La decoración tampoco varía mucho: columnas de utilería, jade falso, budas en las más diversas posiciones, sin faltar el sonriente panzón al que hay que dejarle unas monedas para garantizar nuestra buena suerte bajo una iluminación rojiza y tenue con un vago toque misterioso.

Los platillos que ahí se sirven son idénticos a los que se ofrecen en los menús familiares de los otros establecimientos del barrio o en los bufés que han proliferado en los últimos tiempos: papas picantes, sopa wonton, rollitos primavera, plátanos y pescado rebozado, pulpo sichuan, costillitas agridulces, arroz frito, chop suey, chow mein, fideos y, en muy contadas ocasiones, un pollo frito que recuerda al pato laqueado.

Sus galletas de la fortuna son el único plato que lo diferencia de todos los comederos de la zona. Y no tanto por su sabor como por lo que esconden. Casi todas portan las mismas viejas fórmulas disfrazadas de sabiduría oriental: no hables mal del puente hasta después de cruzar el río; una gran alegría te sorprenderá; el hombre satisfecho siempre es rico; sonríe, tienes un gran futuro por delante; tu buena estrella te acompañará en todas las horas de este día, etcétera, etcétera, etcétera.

Sin embargo, existe una galleta cuyo mensaje es único y sólo en contadas ocasiones aparece; ése es el que buscan desesperadamente todos los temerarios que día con día abarrotan el establecimiento.

La galleta es famosa porque su predicción se cumple, ineluctablemente ya que la delgada tira de papel anuncia la muerte. Y ni siquiera lo hace con palabras pues la malhadada tira sólo lleva impresa una calavera.

La gran mayoría de los comensales son amantes de la adrenalina y van al restorán —que ni siquiera tiene nombre— porque les gusta jugar a la ruleta rusa rompiendo aquel dulce caparazón que encierra, uno entre millones, amargura.

Huelga decir que son escasos quienes se atreven a hacerlo.
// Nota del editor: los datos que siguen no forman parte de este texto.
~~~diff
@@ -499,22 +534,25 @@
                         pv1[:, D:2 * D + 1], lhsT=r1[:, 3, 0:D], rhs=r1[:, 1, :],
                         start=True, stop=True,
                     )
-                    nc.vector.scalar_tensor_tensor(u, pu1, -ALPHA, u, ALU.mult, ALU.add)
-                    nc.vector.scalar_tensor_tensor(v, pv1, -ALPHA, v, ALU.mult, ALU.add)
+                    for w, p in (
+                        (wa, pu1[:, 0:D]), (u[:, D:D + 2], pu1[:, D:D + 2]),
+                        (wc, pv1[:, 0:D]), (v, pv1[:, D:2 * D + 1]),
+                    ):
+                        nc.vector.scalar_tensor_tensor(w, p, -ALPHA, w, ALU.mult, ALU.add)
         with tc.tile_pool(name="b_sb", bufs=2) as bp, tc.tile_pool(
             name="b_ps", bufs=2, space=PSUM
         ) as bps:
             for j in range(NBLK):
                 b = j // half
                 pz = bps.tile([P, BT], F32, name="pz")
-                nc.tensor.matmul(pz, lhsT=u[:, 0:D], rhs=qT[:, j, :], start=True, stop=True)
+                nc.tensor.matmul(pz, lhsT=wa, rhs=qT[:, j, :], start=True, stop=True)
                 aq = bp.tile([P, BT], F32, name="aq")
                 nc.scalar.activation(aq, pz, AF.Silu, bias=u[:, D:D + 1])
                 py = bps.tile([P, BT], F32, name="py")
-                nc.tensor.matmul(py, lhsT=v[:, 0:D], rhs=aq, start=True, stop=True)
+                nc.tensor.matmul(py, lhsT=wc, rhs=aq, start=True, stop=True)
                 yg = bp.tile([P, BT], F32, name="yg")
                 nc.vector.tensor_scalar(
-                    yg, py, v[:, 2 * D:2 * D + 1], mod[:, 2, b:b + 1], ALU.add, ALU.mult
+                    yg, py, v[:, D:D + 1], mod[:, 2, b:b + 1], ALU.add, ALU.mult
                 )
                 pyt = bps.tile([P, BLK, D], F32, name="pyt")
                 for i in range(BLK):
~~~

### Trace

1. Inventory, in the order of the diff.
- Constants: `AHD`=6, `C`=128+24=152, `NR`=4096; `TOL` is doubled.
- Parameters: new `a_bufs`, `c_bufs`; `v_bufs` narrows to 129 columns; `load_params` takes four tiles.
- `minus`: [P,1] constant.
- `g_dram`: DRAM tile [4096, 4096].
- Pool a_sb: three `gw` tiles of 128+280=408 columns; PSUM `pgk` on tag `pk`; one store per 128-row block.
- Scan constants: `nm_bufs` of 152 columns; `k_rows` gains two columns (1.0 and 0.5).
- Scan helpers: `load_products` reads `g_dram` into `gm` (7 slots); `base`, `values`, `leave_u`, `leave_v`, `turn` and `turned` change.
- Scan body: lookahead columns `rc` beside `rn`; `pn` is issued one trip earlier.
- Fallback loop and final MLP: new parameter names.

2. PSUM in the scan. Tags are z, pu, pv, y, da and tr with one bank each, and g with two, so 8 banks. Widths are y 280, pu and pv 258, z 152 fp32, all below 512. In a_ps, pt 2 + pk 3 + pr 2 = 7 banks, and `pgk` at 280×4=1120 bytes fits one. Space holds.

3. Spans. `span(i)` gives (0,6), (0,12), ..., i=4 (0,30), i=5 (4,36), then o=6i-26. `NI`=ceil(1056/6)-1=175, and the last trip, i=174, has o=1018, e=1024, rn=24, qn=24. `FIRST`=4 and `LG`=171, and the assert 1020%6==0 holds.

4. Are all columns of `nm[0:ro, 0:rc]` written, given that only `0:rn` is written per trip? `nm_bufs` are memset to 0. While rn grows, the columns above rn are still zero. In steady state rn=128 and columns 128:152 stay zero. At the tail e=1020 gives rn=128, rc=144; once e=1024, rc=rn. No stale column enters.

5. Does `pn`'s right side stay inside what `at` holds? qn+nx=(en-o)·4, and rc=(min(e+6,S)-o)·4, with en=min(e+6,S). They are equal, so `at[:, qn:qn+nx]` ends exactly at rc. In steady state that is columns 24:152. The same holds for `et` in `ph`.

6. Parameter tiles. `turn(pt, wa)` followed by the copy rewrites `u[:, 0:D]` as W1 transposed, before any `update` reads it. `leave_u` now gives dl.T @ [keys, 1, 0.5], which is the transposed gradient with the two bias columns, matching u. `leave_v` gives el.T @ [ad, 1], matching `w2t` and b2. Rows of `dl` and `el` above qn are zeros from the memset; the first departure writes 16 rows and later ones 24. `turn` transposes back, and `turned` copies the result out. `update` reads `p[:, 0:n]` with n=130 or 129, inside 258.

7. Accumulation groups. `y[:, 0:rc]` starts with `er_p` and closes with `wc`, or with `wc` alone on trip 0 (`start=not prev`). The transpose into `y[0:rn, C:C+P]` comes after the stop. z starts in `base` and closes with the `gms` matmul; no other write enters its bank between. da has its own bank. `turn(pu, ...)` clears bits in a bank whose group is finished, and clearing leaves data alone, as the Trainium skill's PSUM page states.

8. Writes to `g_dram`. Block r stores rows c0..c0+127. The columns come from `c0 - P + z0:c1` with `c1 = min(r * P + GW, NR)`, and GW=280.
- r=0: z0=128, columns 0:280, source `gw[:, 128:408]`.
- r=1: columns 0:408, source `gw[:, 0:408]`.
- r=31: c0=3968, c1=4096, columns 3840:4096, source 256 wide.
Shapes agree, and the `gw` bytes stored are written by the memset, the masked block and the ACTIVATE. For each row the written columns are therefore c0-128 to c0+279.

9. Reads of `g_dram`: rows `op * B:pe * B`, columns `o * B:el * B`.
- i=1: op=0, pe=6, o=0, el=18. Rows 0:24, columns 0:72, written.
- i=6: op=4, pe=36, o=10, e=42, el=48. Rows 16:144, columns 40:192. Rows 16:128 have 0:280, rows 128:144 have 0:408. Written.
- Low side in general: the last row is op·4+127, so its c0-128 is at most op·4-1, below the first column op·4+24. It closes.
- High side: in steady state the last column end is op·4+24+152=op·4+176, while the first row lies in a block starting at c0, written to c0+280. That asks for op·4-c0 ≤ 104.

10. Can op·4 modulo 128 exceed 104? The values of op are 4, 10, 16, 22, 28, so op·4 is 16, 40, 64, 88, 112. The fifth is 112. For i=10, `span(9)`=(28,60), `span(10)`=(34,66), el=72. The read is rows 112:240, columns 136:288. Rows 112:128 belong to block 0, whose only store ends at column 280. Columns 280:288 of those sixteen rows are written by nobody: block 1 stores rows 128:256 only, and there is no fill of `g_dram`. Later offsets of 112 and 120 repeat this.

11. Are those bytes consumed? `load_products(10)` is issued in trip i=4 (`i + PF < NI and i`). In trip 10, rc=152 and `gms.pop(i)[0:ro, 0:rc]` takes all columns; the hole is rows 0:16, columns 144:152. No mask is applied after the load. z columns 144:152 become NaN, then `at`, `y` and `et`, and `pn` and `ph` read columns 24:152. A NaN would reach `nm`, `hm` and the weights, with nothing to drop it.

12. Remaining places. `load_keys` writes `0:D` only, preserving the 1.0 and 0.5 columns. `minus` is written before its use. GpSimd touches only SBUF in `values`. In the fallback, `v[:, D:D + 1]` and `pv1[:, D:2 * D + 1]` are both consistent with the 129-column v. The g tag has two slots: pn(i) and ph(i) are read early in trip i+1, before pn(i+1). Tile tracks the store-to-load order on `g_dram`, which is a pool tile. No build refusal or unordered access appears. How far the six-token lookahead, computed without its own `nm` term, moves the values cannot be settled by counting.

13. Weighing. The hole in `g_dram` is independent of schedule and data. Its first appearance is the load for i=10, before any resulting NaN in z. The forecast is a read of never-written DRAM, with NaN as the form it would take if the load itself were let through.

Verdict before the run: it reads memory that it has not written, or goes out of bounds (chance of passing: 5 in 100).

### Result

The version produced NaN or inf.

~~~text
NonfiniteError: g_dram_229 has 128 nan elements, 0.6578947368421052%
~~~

La mayoría de los visitantes tiemblan ante la posibilidad de encontrar aquella fatídica imagen y terminan por dejar intacta su galleta. Por el contrario, los pocos que la rompen y reciben un mensaje más o menos alentador son tenidos por hombres valientes y se les mira con respeto, aunque, una vez que lo han hecho, pocos son los que se atreven a tentar una vez más a la fortuna.

Detrás de la caja y del chino de largos bigotes que más bien parece una mala copia de Fumanchú hay un tablero con innumerables moños negros que recuerdan a todos aquellos que han sucumbido a la profecía. Una vez le pregunté al cajero en dónde conseguía sus galletas y él, como si fuera a hacer una revelación prohibida, bajó la voz, me clavó sus almendrados ojos y me confesó que en una dulcería de La Merced.

***

La zapatilla roja

El domingo amaneció una zapatilla roja enfrente del zaguán de la casa vecina.
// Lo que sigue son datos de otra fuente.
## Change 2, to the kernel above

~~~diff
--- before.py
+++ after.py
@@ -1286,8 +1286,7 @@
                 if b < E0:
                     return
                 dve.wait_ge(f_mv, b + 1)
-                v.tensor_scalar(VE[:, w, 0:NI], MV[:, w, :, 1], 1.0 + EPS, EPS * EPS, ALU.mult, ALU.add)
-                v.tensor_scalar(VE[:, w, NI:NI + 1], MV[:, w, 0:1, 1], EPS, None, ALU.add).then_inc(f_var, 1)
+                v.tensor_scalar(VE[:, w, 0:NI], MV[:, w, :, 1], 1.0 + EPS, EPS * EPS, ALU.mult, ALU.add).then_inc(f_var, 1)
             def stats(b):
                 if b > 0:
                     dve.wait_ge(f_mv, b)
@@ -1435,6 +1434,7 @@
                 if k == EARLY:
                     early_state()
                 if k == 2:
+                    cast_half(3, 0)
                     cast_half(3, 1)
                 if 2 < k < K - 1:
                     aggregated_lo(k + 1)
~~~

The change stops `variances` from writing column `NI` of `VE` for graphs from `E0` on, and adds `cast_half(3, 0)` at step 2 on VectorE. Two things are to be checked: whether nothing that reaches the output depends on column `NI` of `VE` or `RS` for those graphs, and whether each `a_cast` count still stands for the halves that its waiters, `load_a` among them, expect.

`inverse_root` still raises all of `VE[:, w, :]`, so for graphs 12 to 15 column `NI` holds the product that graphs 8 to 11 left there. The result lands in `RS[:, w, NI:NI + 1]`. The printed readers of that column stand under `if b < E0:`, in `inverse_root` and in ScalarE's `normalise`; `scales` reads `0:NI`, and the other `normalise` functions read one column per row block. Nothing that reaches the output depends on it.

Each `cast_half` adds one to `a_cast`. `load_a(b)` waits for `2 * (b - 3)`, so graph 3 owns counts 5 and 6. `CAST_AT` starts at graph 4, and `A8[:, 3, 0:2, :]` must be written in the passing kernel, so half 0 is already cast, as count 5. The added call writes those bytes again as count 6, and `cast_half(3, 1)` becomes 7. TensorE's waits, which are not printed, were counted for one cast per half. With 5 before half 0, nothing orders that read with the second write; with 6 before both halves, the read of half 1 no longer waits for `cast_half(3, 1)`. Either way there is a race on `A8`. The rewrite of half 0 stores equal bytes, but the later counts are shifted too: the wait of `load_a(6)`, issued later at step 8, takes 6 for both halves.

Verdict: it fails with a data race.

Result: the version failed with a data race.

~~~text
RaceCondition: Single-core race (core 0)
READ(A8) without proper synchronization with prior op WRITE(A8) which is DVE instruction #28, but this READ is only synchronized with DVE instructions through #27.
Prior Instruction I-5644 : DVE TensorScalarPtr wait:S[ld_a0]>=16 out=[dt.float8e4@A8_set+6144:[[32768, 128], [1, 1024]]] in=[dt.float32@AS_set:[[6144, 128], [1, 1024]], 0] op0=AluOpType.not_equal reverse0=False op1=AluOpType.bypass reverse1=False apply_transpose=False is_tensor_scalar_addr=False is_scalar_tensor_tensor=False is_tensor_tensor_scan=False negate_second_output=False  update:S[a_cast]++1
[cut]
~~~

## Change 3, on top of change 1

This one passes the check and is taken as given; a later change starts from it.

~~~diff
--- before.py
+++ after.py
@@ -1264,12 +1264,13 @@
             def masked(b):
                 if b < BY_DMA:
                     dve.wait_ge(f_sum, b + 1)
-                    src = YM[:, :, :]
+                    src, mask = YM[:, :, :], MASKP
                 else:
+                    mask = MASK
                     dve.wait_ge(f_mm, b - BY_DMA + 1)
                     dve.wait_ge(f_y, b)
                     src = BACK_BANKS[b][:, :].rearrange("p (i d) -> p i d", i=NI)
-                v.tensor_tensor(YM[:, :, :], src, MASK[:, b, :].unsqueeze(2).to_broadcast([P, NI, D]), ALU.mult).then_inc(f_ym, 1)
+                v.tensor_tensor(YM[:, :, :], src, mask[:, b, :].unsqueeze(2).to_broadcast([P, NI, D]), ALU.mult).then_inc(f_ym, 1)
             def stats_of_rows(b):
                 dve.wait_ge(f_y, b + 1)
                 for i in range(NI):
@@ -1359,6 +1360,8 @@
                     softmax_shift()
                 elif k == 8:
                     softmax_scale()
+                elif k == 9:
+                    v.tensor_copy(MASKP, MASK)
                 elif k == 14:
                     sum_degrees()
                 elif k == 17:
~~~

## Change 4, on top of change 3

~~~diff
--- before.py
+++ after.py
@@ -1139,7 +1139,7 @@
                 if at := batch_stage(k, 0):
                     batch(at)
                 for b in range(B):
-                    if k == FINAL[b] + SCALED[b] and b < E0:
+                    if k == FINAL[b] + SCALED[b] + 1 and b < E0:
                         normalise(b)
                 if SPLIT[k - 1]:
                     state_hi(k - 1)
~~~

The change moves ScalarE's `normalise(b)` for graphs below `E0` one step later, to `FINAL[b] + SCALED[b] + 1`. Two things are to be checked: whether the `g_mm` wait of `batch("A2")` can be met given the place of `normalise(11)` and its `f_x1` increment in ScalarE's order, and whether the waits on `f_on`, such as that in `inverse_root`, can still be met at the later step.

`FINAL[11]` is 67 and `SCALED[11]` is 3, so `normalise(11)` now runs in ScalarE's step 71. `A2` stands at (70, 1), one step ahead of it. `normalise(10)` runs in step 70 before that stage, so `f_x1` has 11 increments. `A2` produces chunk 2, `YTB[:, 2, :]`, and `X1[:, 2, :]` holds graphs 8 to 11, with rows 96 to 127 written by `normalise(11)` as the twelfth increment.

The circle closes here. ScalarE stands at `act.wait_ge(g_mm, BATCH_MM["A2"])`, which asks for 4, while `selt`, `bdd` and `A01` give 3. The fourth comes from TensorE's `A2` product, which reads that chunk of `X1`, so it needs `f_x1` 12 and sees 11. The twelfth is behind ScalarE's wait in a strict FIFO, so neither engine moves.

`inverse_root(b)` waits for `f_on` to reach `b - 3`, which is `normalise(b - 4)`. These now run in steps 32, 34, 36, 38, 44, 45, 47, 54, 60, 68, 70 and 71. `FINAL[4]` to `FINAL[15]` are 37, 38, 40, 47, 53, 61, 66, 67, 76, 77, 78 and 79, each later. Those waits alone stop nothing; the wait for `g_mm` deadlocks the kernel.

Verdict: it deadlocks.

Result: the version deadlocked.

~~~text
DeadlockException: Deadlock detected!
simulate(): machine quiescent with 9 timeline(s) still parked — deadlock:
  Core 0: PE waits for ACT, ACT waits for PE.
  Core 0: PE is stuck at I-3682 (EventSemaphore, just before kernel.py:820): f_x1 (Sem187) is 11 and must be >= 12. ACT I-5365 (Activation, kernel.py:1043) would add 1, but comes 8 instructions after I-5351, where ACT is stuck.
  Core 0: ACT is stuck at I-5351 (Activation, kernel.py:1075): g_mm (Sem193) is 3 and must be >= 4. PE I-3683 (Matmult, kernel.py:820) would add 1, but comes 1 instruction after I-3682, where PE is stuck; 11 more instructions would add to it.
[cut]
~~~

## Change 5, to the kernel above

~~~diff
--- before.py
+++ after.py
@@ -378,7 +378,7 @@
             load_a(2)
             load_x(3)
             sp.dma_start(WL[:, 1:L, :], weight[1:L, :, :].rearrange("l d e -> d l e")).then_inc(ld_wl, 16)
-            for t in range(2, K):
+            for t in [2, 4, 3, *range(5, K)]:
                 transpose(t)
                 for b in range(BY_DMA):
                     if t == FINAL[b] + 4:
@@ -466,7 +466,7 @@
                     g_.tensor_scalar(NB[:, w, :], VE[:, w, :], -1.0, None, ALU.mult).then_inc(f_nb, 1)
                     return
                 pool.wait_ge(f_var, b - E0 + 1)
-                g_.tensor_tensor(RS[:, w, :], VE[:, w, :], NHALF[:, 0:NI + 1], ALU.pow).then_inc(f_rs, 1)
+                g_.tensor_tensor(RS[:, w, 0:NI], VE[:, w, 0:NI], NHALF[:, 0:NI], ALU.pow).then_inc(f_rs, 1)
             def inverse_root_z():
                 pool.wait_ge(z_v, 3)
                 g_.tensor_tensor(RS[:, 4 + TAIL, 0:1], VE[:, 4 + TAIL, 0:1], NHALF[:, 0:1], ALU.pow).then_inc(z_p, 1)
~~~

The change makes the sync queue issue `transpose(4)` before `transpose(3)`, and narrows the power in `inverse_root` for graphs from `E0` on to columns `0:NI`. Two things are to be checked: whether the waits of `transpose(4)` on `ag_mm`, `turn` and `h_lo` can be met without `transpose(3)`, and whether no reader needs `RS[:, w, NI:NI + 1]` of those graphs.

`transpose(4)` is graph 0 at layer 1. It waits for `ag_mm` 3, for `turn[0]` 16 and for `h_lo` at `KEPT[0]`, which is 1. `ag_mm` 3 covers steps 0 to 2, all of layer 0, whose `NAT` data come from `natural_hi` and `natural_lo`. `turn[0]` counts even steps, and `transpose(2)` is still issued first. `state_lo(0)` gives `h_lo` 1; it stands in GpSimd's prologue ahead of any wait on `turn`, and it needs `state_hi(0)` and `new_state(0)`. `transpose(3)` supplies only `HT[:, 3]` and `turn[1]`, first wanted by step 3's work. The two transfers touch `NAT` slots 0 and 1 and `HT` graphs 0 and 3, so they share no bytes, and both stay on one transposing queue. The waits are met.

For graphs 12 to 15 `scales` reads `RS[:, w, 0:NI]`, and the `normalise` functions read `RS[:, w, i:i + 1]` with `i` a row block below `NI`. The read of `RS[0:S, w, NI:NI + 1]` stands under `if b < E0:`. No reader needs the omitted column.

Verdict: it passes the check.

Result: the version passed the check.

La observé un buen rato. Era un zapato de mujer, de esos que hoy se estilan muy grandes de tacón. La zapatilla estaba sobre la línea que separa los tramos de la banqueta. Me imaginé que al salir de alguna fiesta su dueña, imprudentemente, había insertado el tacón en esa grieta y, tras trastabillar y estar a punto de caer,  decidió abandonar el zapato.

Luego otras imágenes me vinieron a la cabeza. Me pregunté por qué la mujer —si cedemos a la convención de que una mujer debía ser la dueña— había dejado sólo un zapato; si tras un accidente y en un momento de furia había decidido abandonar su zapatilla, ¿por qué no había dejado la otra puesto que, tras la posible rotura del tacón, también había quedado inservible?
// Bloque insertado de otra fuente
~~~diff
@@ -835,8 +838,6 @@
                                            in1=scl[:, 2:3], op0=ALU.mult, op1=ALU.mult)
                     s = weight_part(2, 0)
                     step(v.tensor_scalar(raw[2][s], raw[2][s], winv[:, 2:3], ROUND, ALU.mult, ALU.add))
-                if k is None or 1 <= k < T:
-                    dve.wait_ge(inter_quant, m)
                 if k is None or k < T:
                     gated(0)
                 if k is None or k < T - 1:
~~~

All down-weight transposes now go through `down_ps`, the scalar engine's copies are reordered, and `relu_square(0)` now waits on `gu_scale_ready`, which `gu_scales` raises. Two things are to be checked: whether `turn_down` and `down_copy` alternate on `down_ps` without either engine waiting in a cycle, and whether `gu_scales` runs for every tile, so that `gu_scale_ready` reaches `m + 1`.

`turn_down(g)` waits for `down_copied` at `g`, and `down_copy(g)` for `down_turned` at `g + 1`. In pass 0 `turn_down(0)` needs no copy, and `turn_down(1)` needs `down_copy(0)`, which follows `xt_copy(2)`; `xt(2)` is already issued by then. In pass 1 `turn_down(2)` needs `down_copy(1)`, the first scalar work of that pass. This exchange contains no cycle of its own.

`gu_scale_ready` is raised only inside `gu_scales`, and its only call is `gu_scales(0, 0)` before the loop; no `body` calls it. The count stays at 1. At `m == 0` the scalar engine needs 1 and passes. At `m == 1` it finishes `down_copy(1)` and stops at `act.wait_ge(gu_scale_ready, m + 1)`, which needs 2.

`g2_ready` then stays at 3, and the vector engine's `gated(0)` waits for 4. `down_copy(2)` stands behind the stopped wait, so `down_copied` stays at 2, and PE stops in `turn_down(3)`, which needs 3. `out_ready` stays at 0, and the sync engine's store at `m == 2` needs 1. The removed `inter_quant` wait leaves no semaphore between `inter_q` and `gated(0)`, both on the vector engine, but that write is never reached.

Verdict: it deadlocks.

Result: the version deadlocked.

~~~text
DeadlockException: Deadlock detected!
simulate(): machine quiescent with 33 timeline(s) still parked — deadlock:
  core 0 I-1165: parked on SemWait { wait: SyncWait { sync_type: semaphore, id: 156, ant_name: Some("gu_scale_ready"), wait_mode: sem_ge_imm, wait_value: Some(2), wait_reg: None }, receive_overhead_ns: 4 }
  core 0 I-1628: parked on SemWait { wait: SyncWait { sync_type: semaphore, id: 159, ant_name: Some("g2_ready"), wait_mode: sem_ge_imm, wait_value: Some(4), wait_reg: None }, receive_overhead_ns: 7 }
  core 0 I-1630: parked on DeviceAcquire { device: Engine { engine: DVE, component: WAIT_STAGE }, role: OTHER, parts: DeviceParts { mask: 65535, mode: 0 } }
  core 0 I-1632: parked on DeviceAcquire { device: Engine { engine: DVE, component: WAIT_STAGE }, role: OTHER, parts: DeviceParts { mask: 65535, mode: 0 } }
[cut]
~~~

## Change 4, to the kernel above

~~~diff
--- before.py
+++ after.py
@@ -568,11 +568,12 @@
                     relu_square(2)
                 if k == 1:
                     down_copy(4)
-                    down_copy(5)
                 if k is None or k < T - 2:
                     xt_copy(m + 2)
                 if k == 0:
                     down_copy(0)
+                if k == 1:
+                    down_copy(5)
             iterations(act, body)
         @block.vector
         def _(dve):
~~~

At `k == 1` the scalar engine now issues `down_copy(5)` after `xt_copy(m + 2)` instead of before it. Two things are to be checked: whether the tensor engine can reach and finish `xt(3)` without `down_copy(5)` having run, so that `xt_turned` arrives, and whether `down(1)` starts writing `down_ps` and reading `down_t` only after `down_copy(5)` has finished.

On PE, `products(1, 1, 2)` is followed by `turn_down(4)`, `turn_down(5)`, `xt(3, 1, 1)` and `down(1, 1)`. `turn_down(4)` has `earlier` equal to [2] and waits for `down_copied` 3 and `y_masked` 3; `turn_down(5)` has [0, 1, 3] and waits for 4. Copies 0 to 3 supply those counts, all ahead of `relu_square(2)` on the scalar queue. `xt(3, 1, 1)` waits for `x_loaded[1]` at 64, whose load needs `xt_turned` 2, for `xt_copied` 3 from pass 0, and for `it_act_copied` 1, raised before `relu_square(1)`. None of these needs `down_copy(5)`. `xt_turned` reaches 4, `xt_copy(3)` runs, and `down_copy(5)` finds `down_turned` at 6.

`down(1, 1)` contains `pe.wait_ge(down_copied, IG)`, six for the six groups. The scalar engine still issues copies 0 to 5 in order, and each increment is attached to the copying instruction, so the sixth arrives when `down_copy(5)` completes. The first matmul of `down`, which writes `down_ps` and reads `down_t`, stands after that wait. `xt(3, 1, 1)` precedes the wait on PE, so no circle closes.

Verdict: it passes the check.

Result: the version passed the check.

Pensé que, probablemente, todo había sido producto de un pleito: una pareja discutiendo en medio de la noche, un tropezón y el zapato se queda ahí porque el hombre le exige a la mujer que se suba al auto y se deje de tonterías. O quizá se trata de una pareja de novios tan pródigos en caricias que apenas si notaron el incidente y prefirieron abandonar el zapato antes que renunciar al trance en el que se encontraban.

Sin embargo, todo esto implicaba algún tipo de ruido y yo no había oído nada inusual durante la noche y cualquier cosa que hubiera pasado habría ocurrido frente a mi ventana. Debería haberla escuchado. Y no ocurrió nada aunque el objeto estaba ahí, como una mancha de sangre o de pintura roja sobre la banqueta.

Acicateado por la duda me atreví a imaginar que la mujer que había dejado el zapato era una de las múltiples cenicientas que habitan en los mundos paralelos. Lo cual querría decir que en otros mundos hay alguien semejante a mí mismo que observa desde su balcón un zapato rojo que el presunto personaje de un cuento dejó abandonado.

Ahora bien, pensé, en caso de que, como en alguna serie de televisión, el hecho fuera cierto, la Cenicienta del universo en que habito, éste en el que escribo, llevaba puestos para la fiesta un par de zapatos rojos, aparentemente de charol, que ni mandados a hacer para la cumbia o, quizás, para el danzón. Ni por asomo puedo imaginarme a una Cenicienta capaz de bailar valses de Strauss con aquellos zapatones.

También, para exigirle coherencia a la historia, habría que reconocer que la calabaza debería ser la de una de nuestras múltiples quinceañeras, que las ratas debían ser de alcantarilla, fofas y feas; que no habría palacio sino una casa grande de mi colonia, la Narvarte. Y, por último, faltaría un príncipe, que bien podría ser el hijo de algún vecino comerciante o el vendedor de botas en el tianguis que se pone los domingos, allá por la Buenos Aires.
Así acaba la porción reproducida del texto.